Ungebremst durchs Bildungsraster
In meinem Job als Sozialpädagoge in der Familienhilfe habe ich nicht nur unzählige verschiedene Familien und Kinder kennengelernt, sondern auch massig verschiedene Schulformen. Neben den Klassikern Gymnasium, Real- und Hauptschule findet man auch Förderzentren jeglicher Art, Schulen nach Montessori-Konzept oder auch die kritisch beäugten Waldorfschulen. Auf den ersten Blick sieht das nach einer ziemlichen Fülle an Angeboten aus. Die Idee, dass für jeden etwas dabei sein muss, liegt nahe.
Ich habe relativ schnell den Eindruck gewonnen, dass das nicht der Fall ist. So unterschiedlich sind diese Schulen nämlich gar nicht. All diese Schulen unterliegen derselben Idee: einem zentralen Bildungsstandard. Wenn Dich irgendwer mit einer Lernschwäche abstempelt, dann wirst Du auf eine Schule verfrachtet, die niedriger ansetzt. Du wirst im wahrsten Sinne des Wortes schulisch herabgestuft. Du wirst dazu verurteilt, mit geringeren Chancen als deine Mitbürger in Dein späteres Erwachsenenleben zu starten, weil Dein Abschluss weniger wert ist. Du wirst immer aus derselben Perspektive beurteilt und wenn Du dem Leistungsdruck nicht standhalten kannst, dann hast Du eben Pech gehabt. Dass Du vielleicht ganz andere Talente und Ressourcen hast, ist völlig irrelevant. Auf der deutschen Bildungscheckliste ist neben Mathe, Deutsch und Fremdsprache nämlich keinen Platz mehr. Wer hat das Recht, zu beurteilen, dass Algebra mehr wert ist als ein handwerkliches Talent? Wieso ist der Blick immer Richtung Abitur gerichtet und alles darunter ist eine Enttäuschung?

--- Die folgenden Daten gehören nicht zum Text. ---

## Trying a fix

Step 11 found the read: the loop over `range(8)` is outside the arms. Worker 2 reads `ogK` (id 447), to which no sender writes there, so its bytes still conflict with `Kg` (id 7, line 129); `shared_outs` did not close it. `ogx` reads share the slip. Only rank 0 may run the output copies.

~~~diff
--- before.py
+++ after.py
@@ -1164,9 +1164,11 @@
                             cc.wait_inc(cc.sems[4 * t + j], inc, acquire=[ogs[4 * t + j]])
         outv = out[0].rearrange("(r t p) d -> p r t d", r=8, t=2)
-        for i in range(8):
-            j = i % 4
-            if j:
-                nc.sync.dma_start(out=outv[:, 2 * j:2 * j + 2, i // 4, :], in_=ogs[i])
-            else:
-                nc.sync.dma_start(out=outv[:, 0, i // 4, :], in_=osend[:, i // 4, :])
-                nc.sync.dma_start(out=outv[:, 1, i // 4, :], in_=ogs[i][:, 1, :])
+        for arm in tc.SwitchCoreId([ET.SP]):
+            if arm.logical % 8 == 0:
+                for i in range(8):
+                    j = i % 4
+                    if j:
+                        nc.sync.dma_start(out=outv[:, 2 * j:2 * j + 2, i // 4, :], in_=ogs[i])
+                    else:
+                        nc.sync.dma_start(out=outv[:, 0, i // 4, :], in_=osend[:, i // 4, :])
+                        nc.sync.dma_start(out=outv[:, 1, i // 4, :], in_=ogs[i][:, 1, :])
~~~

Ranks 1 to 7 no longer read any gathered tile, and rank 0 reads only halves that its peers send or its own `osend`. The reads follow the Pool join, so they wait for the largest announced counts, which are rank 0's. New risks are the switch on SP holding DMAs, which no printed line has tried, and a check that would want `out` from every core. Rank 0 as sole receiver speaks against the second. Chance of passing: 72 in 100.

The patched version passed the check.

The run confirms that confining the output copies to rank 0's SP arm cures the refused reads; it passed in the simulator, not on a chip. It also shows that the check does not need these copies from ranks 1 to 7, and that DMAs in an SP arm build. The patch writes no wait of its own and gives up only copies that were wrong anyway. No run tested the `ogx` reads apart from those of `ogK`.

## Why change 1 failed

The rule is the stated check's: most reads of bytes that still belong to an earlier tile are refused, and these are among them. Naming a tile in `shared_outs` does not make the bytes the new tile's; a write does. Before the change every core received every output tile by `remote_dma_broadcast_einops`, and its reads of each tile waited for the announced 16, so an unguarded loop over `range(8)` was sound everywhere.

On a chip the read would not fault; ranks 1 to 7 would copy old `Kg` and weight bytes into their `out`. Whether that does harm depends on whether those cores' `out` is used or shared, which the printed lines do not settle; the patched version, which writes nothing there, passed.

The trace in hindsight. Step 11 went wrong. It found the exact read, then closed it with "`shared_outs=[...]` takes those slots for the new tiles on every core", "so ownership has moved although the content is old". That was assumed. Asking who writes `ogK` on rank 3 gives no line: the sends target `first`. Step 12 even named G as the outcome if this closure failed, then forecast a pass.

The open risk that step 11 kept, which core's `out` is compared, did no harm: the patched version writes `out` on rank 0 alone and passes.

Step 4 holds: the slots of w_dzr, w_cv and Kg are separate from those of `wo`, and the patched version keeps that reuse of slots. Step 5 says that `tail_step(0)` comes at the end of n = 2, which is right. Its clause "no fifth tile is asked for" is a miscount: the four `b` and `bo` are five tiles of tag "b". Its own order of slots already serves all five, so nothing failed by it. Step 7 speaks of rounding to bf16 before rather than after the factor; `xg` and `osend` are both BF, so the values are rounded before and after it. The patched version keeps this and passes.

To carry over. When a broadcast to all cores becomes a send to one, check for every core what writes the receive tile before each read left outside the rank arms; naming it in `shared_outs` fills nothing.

Nach gleichen Chancen für alle hört sich das für mich nicht an.
Was ist denn, wenn Du für Mathe, Biologie und Co. überhaupt nicht greifbar bist? Was ist, wenn Dich andere Dinge blockieren als eine Lernschwäche? Dann fällst Du ungebremst durchs Bildungsraster. Dann ist Dir das Schicksal vergönnt, auf jeder Schule falsch zu sein. Von einer zur nächsten geschoben zu werden, um wieder festzustellen, dass auch dort niemand etwas mit Dir anfangen kann. Bei der bloßen Vorstellung an diese Ungerechtigkeit staut sich in mir die Wut auf.
Ein Schulkonzept, bei dem jeder Schüler individuell nach seinen Stärken aufgegriffen wird, existiert nicht. Niemand gibt sich die Blöße, sich intensiv mit den Kindern zu beschäftigen. Mit den Kindern, die in diesem Bildungschaos verloren gehen. Und erst recht nicht mit den Kindern, die keinerlei Unterstützung erfahren. Die Kinder, die von ihrer finanziellen Situation eingeschränkt und ihrem sozialen Umfeld gebeutelt werden.

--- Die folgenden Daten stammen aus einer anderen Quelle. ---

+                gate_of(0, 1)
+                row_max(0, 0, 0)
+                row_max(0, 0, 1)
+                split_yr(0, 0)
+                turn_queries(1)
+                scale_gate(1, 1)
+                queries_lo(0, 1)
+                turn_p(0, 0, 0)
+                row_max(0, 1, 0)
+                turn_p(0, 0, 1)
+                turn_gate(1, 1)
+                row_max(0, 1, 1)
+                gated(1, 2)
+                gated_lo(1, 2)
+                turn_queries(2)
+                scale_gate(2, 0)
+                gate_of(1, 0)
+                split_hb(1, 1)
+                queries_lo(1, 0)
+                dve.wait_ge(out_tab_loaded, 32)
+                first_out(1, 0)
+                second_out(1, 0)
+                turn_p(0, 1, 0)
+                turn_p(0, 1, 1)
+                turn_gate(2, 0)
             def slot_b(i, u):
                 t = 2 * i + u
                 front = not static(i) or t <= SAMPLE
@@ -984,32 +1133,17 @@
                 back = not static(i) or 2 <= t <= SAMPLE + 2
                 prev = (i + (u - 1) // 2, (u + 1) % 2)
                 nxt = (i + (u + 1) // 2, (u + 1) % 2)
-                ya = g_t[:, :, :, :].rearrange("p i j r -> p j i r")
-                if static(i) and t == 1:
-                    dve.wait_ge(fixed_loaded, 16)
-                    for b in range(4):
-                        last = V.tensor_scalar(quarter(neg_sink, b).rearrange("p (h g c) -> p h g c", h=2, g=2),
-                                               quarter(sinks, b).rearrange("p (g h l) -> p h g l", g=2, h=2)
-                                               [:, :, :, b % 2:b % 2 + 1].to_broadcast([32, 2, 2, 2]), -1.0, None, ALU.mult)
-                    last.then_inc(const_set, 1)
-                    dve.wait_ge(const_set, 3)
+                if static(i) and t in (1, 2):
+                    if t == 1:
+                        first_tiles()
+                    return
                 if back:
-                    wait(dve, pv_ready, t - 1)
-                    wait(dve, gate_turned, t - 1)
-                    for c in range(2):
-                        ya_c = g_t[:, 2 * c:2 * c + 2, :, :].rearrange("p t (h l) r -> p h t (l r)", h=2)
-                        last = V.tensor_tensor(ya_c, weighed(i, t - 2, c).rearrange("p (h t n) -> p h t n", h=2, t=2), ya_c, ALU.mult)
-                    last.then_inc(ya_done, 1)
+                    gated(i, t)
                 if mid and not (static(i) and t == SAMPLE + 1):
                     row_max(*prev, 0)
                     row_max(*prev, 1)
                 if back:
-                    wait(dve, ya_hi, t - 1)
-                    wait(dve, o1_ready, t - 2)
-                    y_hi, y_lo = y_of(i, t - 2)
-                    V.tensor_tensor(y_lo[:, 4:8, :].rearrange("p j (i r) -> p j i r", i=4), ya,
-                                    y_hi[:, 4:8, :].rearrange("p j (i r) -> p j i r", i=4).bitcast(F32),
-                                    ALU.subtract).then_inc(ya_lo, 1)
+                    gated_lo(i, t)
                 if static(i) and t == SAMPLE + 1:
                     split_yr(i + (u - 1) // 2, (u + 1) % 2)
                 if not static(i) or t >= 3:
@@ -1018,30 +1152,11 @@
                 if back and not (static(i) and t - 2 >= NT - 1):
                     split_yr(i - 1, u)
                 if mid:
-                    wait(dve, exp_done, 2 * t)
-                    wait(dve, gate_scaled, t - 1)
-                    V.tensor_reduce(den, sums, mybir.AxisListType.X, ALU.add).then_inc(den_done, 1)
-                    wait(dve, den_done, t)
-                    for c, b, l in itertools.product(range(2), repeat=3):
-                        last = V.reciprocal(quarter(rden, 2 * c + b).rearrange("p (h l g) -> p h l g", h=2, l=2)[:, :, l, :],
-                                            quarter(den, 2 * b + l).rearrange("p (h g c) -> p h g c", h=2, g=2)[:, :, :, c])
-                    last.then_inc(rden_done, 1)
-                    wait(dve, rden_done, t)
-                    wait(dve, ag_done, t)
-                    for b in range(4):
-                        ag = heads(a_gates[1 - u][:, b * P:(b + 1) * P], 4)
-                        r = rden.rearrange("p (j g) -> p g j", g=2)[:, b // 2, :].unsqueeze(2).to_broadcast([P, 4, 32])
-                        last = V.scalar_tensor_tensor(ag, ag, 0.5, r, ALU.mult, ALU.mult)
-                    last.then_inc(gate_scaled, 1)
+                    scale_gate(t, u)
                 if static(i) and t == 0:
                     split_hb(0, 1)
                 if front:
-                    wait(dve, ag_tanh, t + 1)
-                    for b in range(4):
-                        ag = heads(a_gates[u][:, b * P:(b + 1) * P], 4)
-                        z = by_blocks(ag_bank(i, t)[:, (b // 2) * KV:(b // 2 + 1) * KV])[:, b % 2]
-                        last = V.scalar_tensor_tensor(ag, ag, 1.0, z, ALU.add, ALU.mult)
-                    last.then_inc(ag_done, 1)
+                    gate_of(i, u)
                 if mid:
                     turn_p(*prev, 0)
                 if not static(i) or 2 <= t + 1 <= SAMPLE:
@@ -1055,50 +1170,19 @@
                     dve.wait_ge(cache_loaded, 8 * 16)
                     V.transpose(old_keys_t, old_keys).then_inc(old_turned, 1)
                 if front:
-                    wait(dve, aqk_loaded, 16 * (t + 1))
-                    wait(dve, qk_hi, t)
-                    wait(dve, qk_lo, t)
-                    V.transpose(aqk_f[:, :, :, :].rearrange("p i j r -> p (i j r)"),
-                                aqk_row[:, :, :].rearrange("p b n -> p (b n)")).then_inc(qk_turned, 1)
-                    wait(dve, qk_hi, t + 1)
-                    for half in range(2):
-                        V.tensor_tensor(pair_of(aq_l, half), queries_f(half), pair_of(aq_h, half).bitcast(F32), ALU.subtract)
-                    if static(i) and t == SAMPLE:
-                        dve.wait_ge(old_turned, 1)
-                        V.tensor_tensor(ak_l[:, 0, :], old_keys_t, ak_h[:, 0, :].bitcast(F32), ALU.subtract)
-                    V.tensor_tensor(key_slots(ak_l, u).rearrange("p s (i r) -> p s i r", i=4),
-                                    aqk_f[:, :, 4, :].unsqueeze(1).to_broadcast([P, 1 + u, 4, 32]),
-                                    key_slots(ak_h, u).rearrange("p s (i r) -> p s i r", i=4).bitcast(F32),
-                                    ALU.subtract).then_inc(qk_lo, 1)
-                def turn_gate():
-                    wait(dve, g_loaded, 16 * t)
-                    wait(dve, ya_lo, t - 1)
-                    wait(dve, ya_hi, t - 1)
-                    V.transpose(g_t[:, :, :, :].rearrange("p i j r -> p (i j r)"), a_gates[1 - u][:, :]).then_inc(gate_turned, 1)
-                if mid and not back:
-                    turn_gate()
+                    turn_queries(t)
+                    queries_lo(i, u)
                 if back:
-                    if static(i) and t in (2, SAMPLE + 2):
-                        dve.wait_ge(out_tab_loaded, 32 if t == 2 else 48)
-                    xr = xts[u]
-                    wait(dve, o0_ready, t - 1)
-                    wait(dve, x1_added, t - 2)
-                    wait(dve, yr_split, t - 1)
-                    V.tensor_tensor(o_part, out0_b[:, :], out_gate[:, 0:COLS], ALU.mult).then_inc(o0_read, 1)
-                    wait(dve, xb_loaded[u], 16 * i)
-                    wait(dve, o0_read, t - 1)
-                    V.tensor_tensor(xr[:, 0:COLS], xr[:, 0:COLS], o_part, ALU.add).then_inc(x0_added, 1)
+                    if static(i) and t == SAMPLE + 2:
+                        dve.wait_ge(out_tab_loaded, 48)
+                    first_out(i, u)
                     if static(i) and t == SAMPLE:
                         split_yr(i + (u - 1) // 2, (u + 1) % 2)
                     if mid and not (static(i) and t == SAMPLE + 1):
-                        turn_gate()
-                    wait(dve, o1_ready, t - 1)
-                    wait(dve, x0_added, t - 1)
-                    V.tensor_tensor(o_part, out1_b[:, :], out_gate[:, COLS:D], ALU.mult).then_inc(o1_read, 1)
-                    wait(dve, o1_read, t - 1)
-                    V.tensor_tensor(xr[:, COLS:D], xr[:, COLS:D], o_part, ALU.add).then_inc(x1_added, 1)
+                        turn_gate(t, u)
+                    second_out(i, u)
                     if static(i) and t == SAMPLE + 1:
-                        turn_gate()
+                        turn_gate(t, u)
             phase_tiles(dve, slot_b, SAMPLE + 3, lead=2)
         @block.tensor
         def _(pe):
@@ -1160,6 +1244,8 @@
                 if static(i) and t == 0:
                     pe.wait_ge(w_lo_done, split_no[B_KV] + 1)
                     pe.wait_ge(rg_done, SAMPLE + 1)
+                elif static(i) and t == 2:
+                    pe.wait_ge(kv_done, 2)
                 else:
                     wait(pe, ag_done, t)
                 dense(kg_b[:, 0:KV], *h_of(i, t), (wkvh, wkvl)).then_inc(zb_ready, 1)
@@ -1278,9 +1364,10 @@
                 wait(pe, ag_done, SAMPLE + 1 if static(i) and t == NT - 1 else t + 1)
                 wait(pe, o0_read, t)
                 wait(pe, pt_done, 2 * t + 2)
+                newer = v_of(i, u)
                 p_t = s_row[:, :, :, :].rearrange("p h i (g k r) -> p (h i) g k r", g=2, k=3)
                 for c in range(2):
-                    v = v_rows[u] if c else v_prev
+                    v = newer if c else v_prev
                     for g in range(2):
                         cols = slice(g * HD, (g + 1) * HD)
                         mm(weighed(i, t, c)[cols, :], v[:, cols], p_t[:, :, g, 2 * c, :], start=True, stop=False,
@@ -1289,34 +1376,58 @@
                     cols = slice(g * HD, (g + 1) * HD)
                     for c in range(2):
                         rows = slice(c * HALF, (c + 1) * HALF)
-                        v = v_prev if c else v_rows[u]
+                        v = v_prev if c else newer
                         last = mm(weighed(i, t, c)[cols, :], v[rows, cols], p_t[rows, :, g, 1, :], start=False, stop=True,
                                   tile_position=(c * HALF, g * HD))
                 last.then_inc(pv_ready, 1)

Für die meisten hört sich das alles dramatisch und fremd an. Wenn das so ist, dann habt Ihr Glück gehabt und musstet euch nie mit diesen Problemen auseinandersetzen. Wenn man selbst die Mittelschicht aber nur von unten sieht, dann ist dieses Chaos nicht fremd.
Dann ist es real.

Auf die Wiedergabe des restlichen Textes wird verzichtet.